EXERCISE GOAL:
Each line below from the one containing "copied at 31." through the one containing "10. Does piece" should be output exactly as it stands, and no other line should appear.

RECORDS:

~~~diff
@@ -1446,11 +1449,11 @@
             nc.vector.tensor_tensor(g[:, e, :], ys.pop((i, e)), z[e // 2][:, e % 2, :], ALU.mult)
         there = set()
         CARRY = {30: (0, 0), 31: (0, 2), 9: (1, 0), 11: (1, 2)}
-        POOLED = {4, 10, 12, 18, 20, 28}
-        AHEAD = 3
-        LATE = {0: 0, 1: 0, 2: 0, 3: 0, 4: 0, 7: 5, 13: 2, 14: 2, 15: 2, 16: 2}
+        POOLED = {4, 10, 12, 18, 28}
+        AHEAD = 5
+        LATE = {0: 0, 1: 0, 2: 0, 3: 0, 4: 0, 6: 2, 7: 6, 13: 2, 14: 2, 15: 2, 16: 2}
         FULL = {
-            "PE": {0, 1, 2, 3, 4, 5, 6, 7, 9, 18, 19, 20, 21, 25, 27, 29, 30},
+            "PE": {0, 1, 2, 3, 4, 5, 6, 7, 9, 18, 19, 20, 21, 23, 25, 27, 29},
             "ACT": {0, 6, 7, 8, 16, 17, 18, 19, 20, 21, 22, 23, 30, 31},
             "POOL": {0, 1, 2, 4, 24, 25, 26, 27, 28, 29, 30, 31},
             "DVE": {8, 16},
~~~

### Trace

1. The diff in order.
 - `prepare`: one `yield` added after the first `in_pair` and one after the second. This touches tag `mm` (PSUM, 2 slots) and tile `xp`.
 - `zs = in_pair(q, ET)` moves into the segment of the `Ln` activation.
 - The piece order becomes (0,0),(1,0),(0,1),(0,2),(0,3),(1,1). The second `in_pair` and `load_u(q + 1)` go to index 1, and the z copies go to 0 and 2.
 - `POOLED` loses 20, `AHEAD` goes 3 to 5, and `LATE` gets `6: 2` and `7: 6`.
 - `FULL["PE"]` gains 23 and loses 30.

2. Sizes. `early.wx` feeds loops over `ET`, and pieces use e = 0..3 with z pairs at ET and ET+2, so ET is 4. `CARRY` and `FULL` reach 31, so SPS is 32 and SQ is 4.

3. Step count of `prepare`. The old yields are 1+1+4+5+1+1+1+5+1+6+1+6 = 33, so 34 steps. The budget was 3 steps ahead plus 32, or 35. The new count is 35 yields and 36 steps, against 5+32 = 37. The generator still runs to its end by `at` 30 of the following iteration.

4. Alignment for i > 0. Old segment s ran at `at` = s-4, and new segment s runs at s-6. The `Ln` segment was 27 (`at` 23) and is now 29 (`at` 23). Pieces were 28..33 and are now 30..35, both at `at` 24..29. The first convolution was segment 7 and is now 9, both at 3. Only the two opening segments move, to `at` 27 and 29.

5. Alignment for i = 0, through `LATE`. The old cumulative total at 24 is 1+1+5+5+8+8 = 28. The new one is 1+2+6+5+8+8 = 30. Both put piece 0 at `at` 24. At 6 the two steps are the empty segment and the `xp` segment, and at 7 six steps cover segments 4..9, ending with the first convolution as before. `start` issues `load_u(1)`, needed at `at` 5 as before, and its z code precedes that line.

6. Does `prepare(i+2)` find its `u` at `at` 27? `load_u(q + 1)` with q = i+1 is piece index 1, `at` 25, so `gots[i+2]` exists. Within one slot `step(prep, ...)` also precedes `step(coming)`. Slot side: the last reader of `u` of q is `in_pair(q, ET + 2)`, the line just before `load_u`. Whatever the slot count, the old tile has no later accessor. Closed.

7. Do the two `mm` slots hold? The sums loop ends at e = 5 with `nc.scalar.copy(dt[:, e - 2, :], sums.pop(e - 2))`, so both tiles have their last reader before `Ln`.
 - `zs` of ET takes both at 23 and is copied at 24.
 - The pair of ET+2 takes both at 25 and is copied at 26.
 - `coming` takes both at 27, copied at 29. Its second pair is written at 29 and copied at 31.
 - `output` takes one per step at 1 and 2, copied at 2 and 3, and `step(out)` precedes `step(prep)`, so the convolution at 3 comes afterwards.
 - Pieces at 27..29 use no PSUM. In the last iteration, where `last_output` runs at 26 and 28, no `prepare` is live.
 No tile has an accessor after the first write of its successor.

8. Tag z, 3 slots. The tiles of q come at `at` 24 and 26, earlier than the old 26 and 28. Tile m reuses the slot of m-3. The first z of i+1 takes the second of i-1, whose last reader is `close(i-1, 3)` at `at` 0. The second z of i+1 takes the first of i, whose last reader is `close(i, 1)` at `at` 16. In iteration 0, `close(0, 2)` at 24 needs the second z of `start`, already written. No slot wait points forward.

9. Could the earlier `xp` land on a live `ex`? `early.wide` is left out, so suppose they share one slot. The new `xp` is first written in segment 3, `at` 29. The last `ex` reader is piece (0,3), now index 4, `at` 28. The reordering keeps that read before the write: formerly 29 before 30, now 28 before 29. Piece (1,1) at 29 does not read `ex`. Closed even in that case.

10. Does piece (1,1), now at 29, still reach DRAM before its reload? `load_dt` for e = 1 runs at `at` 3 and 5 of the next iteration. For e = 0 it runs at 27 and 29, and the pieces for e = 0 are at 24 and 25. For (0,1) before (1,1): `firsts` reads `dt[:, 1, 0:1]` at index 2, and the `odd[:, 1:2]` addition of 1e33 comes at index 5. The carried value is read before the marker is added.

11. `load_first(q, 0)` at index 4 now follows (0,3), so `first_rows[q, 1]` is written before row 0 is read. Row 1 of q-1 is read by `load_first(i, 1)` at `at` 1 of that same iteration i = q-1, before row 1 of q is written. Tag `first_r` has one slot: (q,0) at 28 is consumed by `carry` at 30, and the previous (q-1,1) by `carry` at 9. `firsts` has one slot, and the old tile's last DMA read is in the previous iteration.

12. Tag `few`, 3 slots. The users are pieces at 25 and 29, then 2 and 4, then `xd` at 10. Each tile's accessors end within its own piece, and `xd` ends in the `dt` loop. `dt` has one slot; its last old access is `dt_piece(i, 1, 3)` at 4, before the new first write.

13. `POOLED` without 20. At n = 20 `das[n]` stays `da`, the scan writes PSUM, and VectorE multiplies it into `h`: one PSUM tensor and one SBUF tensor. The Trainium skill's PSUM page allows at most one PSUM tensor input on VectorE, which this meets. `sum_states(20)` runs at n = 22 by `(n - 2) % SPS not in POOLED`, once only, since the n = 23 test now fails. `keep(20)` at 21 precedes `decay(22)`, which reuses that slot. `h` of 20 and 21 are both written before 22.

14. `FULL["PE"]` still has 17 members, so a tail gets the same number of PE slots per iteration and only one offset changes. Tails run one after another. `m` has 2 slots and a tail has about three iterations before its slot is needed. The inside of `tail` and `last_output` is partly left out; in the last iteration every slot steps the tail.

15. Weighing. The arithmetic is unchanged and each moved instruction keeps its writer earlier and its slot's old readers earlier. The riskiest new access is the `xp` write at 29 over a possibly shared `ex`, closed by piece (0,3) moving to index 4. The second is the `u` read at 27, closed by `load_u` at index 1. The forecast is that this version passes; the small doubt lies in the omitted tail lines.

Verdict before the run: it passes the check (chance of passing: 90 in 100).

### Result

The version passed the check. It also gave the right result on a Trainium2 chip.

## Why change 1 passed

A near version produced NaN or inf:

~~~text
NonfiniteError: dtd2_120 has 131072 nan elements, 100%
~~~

SOLUTION TO THIS PROBLEM:
 - `coming` takes both at 27, copied at 29. Its second pair is written at 29 and copied at 31.
 - `output` takes one per step at 1 and 2, copied at 2 and 3, and `step(out)` precedes `step(prep)`, so the convolution at 3 comes afterwards.
 - Pieces at 27..29 use no PSUM. In the last iteration, where `last_output` runs at 26 and 28, no `prepare` is live.
 No tile has an accessor after the first write of its successor.

8. Tag z, 3 slots. The tiles of q come at `at` 24 and 26, earlier than the old 26 and 28. Tile m reuses the slot of m-3. The first z of i+1 takes the second of i-1, whose last reader is `close(i-1, 3)` at `at` 0. The second z of i+1 takes the first of i, whose last reader is `close(i, 1)` at `at` 16. In iteration 0, `close(0, 2)` at 24 needs the second z of `start`, already written. No slot wait points forward.

9. Could the earlier `xp` land on a live `ex`? `early.wide` is left out, so suppose they share one slot. The new `xp` is first written in segment 3, `at` 29. The last `ex` reader is piece (0,3), now index 4, `at` 28. The reordering keeps that read before the write: formerly 29 before 30, now 28 before 29. Piece (1,1) at 29 does not read `ex`. Closed even in that case.

10. Does piece (1,1), now at 29, still reach DRAM before its reload? `load_dt` for e = 1 runs at `at` 3 and 5 of the next iteration. For e = 0 it runs at 27 and 29, and the pieces for e = 0 are at 24 and 25. For (0,1) before (1,1): `firsts` reads `dt[:, 1, 0:1]` at index 2, and the `odd[:, 1:2]` addition of 1e33 comes at index 5. The carried value is read before the marker is added.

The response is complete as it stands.